What of the other characters that have been thrown into this situation? Vicki and Jim, who have been seeing each other for ten years constantly bicker and squabble. Jim uncharacteristically offers to help Frank find food and Vicki observes that yesterday he wouldn’t have given her a seat on a bus. Jim retorts by stating, “Today the busses aren’t running anymore.” Later on Jim declares to Vicki that “if we ever get out of this dive, we’ll do all our fighting from the same corner.” It’s amazing what a crisis can do to put things into perspective and enable people to work out what really is important in life.
Army command post
The general wouldn’t be a military man if didn’t order atomic artillery and guided missiles to be readied and that’s exactly what he does. Just then he receives news that (as luck would have it) a deactivated robot has been found. This looks like a job for a team of scientists to attempt to discover what has caused the robot to become inoperative.

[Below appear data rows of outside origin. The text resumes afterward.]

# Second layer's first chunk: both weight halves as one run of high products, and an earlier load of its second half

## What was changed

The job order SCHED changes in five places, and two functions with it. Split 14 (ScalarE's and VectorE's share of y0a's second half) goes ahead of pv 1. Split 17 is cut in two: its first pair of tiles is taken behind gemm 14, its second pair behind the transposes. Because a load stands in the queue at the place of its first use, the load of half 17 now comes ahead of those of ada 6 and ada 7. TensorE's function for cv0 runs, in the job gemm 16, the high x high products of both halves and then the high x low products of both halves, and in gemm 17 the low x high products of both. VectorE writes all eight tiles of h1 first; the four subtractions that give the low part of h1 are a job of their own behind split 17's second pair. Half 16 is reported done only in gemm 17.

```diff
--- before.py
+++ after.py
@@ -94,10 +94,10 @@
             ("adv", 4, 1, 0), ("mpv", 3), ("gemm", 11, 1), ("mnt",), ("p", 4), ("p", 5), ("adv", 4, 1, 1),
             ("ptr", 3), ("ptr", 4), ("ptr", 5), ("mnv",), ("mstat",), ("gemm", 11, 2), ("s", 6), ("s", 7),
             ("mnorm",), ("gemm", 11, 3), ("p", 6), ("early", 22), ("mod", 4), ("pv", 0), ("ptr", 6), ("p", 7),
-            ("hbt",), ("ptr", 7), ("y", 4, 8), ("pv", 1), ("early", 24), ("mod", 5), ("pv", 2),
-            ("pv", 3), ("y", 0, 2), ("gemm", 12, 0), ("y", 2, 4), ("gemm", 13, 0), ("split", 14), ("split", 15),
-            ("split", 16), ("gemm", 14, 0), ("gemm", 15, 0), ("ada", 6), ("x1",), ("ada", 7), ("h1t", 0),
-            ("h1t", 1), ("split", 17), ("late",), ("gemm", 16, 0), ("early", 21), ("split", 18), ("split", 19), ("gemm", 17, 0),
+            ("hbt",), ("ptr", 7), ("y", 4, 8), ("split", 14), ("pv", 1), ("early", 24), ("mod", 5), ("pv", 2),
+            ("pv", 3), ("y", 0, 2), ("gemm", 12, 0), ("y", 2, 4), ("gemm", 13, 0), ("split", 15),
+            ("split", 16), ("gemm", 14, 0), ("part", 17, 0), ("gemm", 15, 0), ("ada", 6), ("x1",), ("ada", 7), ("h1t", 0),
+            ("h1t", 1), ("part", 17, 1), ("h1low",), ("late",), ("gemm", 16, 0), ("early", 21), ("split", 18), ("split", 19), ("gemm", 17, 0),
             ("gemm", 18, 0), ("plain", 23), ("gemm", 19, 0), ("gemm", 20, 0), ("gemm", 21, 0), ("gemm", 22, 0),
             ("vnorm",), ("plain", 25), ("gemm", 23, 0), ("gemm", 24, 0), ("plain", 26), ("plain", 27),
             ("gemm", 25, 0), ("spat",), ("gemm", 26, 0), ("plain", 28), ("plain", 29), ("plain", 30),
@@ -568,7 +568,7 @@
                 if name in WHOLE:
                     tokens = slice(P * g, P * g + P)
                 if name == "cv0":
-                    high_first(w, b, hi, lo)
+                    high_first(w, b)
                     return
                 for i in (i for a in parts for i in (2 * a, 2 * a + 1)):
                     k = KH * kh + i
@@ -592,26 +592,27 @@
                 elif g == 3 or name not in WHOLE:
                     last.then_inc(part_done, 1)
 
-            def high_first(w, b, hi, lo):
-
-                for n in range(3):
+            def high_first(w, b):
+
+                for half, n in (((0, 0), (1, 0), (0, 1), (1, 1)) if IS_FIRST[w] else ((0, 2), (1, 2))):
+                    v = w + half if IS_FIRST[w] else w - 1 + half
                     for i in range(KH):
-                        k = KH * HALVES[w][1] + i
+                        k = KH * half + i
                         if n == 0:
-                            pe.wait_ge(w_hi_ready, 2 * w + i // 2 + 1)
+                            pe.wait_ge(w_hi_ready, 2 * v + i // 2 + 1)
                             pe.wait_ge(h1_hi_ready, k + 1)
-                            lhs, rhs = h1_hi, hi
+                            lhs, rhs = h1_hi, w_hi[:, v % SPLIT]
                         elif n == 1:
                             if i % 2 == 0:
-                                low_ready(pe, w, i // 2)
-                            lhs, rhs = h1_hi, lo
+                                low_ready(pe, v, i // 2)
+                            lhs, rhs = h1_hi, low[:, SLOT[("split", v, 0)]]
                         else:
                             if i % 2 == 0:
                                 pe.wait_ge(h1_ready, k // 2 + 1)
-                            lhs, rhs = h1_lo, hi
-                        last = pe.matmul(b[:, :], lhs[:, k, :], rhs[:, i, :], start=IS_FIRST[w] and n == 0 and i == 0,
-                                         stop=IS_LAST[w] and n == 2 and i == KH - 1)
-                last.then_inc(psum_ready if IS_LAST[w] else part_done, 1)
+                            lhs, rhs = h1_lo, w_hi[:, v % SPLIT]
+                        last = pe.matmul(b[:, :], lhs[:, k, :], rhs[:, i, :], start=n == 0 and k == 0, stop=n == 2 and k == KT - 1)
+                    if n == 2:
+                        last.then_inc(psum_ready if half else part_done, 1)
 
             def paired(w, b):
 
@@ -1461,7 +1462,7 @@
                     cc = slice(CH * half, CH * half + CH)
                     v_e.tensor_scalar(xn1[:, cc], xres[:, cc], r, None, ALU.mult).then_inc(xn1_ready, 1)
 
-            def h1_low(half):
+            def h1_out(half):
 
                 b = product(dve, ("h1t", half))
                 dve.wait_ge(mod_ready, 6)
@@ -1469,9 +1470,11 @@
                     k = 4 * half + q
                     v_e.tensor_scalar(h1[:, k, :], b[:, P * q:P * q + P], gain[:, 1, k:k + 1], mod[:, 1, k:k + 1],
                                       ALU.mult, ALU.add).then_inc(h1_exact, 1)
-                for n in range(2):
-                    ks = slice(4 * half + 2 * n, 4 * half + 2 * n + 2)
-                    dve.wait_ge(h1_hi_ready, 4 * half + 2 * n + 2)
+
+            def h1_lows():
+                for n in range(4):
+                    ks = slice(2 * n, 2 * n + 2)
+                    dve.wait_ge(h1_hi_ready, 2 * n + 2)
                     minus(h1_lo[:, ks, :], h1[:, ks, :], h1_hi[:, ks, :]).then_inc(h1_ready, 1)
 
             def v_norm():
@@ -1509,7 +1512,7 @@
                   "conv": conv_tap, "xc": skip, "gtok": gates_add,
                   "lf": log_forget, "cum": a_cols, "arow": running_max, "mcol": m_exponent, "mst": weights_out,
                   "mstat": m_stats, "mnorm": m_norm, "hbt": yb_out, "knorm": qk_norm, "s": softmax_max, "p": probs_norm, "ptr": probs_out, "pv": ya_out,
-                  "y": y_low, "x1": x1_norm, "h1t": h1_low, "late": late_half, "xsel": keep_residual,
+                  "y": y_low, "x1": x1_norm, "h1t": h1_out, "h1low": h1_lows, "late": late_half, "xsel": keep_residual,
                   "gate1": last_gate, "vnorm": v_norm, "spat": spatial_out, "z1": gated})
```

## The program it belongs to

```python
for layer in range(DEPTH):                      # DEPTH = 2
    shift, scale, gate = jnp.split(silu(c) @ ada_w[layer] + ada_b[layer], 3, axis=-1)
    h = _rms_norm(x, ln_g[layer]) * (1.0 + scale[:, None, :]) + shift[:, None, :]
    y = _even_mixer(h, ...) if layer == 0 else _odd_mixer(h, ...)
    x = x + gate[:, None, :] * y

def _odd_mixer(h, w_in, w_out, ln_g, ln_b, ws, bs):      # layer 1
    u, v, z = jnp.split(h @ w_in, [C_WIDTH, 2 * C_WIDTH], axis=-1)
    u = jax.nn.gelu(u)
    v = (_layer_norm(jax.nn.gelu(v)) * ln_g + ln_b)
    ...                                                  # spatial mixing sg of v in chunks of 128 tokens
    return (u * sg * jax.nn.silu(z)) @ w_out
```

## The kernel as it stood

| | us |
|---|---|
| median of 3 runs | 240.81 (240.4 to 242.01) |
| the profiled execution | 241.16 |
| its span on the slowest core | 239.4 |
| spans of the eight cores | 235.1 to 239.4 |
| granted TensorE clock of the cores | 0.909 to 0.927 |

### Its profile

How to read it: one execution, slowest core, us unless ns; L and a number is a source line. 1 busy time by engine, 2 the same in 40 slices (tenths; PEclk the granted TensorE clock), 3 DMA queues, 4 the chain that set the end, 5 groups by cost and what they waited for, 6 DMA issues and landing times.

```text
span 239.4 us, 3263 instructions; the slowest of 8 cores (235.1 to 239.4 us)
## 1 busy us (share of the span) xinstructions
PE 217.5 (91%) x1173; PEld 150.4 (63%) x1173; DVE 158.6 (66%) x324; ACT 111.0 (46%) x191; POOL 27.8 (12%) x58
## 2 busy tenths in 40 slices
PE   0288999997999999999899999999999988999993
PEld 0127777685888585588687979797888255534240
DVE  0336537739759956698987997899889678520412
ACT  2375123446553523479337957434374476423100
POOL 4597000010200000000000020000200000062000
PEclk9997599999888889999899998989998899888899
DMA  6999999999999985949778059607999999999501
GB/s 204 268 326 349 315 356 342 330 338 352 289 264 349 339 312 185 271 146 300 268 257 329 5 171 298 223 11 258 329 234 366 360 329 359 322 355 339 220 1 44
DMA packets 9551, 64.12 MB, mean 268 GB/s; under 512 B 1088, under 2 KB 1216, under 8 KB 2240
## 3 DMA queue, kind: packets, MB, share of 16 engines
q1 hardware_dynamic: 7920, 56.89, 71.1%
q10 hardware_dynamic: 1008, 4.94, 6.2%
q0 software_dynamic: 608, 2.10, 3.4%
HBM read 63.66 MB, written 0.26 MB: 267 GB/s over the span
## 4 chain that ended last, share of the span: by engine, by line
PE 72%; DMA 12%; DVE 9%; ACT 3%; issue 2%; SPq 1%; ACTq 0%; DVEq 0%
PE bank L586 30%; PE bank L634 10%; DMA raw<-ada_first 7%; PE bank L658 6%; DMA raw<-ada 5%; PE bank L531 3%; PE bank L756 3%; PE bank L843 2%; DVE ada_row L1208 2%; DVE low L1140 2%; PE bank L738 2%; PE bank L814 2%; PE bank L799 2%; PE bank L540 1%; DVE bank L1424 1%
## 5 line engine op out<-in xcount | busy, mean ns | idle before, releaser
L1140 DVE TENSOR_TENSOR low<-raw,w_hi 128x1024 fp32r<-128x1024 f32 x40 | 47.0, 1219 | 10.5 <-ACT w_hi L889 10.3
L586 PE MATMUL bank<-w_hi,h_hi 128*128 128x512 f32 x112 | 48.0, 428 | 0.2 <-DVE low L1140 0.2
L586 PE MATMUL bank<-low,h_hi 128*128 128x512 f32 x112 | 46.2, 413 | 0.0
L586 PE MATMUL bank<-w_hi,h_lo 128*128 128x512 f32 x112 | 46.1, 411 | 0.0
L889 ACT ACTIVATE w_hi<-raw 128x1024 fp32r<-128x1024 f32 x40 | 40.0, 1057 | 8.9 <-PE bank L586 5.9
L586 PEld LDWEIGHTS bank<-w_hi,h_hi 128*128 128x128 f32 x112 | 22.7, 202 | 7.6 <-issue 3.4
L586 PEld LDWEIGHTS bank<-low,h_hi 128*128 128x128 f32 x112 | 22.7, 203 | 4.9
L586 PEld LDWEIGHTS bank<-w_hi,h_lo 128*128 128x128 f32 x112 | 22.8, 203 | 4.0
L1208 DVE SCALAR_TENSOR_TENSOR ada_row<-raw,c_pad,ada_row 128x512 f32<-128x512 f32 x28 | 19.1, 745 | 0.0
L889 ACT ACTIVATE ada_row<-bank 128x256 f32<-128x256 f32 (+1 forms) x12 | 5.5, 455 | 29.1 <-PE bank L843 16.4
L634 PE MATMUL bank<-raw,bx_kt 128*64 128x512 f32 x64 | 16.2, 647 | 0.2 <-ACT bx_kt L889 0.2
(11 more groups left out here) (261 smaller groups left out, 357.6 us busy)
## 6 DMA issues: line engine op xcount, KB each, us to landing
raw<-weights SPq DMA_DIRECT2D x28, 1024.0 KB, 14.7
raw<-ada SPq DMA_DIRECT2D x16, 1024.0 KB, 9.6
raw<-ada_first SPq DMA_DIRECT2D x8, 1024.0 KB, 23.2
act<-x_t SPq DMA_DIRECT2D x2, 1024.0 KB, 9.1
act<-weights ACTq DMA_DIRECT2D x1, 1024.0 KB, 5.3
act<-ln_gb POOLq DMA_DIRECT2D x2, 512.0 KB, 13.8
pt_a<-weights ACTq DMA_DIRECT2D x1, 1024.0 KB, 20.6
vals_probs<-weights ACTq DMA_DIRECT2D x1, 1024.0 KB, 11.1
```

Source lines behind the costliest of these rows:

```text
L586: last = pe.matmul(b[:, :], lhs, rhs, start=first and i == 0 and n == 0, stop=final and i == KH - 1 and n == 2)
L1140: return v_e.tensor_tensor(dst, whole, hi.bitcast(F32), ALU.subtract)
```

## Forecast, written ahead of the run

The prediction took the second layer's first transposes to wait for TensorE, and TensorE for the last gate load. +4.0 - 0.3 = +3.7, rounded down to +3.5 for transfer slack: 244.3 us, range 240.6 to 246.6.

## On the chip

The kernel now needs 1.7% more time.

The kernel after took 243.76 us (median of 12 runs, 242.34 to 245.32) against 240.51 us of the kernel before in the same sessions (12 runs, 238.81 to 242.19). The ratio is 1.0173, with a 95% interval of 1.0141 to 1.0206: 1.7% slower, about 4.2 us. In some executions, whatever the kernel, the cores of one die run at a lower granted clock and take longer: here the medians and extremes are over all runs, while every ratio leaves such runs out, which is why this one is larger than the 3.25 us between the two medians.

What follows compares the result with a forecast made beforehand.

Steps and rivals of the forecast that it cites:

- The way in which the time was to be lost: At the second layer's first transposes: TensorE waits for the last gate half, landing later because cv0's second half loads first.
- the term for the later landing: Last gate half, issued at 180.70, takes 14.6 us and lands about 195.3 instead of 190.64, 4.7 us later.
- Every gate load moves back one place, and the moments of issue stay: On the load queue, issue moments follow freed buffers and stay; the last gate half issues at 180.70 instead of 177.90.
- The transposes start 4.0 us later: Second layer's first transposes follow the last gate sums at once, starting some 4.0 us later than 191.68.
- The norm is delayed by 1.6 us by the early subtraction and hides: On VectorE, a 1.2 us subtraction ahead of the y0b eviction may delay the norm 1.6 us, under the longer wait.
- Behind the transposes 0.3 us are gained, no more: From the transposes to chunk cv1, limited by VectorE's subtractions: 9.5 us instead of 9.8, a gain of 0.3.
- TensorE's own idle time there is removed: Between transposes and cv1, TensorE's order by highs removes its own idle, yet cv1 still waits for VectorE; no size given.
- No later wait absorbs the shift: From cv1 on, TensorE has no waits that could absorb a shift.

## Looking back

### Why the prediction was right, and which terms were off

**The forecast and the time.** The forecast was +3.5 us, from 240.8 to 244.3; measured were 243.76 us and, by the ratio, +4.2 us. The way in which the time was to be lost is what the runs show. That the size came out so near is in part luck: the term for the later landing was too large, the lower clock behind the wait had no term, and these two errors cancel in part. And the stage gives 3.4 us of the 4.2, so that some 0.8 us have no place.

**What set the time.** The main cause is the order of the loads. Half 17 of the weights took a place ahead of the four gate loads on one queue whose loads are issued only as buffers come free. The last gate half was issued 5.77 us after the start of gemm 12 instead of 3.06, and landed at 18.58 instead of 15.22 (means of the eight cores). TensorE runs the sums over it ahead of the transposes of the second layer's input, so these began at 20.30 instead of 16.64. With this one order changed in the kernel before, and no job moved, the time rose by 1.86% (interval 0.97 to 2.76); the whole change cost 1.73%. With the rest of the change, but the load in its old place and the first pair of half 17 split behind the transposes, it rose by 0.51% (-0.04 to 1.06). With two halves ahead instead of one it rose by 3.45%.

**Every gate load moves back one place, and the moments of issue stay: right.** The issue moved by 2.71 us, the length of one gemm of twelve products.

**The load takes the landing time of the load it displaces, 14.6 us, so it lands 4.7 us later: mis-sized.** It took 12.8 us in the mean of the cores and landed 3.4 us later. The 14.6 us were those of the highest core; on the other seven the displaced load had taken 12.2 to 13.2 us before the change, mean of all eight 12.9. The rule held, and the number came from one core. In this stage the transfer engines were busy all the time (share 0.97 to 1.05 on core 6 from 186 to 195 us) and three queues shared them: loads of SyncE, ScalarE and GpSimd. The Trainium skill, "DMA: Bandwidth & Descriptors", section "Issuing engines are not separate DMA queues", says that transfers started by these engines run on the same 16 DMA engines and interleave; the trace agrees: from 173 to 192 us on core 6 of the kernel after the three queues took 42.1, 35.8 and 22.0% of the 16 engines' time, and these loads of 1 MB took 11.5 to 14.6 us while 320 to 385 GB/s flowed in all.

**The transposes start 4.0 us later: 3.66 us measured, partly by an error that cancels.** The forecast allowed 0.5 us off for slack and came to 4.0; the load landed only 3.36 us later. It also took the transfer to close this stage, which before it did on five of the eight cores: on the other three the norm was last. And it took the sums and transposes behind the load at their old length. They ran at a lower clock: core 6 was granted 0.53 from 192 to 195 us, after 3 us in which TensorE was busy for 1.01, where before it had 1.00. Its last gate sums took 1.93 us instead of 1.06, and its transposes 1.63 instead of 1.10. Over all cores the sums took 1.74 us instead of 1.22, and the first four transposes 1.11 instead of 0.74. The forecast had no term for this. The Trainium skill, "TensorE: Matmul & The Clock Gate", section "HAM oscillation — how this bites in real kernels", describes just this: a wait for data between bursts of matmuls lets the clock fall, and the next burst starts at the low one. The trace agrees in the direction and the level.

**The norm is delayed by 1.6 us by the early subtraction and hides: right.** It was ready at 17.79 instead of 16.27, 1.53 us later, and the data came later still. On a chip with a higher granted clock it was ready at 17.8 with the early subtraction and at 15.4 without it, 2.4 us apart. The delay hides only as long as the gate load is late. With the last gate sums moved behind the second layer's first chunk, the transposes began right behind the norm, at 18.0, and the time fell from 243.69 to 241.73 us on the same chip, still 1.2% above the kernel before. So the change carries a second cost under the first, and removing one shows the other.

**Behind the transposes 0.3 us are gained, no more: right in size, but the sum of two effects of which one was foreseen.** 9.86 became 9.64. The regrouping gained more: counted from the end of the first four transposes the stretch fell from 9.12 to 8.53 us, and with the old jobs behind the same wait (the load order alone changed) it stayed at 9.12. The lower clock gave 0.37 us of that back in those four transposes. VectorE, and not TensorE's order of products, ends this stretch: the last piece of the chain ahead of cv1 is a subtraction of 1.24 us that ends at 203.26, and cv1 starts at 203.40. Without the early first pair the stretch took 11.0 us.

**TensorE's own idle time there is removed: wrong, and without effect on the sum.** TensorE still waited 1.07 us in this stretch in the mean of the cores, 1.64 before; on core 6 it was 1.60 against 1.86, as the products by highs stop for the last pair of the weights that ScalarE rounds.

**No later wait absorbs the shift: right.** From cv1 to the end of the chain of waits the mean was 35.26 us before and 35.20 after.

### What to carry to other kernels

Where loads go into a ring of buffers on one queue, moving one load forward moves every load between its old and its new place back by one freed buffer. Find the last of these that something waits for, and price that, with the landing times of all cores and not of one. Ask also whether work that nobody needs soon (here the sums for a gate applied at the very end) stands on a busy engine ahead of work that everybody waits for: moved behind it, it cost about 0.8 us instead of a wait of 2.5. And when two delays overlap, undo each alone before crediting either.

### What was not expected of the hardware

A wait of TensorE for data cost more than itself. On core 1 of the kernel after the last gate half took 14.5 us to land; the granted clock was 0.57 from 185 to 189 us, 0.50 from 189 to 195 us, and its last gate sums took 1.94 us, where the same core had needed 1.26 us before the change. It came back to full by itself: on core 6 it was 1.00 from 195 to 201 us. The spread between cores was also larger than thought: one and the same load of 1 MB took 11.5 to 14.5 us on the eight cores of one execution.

The chief scientist determines that the robots are driven by electro-magnetic impulses, that they can duplicate human motion, are impervious to bullets and are “incapable of pain, fear or compassion.” Qualities expressed by later screen robotic descendants such as Cybermen, Terminators and so on.
Back at the hotel, another character has been thrown into the mix in the form of a psychotic killer named Davis, who escaped from custody during the evacuation. He has broken into the suite and holds the group at gunpoint. He states that he “wouldn’t stand a chance alone and without a gun.” He informs Nora that he knows a way out of the city by means of a sewer and intends for her to accompany him. He also intends to use the others as decoys.
Science to the rescue! Hurrah! A means seems to have been discovered to destroy the lethal, beam-generating, cathode ray tube located in the robots' heads.
Points Of Interest
The movie, Target Earth was based on the 1953 short story, "Deadly City" by Paul W. Fairman.
Target Earth was sneakily filmed on the deserted streets of Los Angeles early one Sunday morning, without the necessary permits. The film's story, however, is based in Chicago.
I know there are those critics out there who salivate at the prospect of pointing out the film’s low budget, lack of sophisticated special effects and so on. For me the main feature of the film is its basic premise: An assorted group of people finding themselves in an abandoned city, being forced to contend with an alien menace and having to make choices that have significant personal and collective consequences.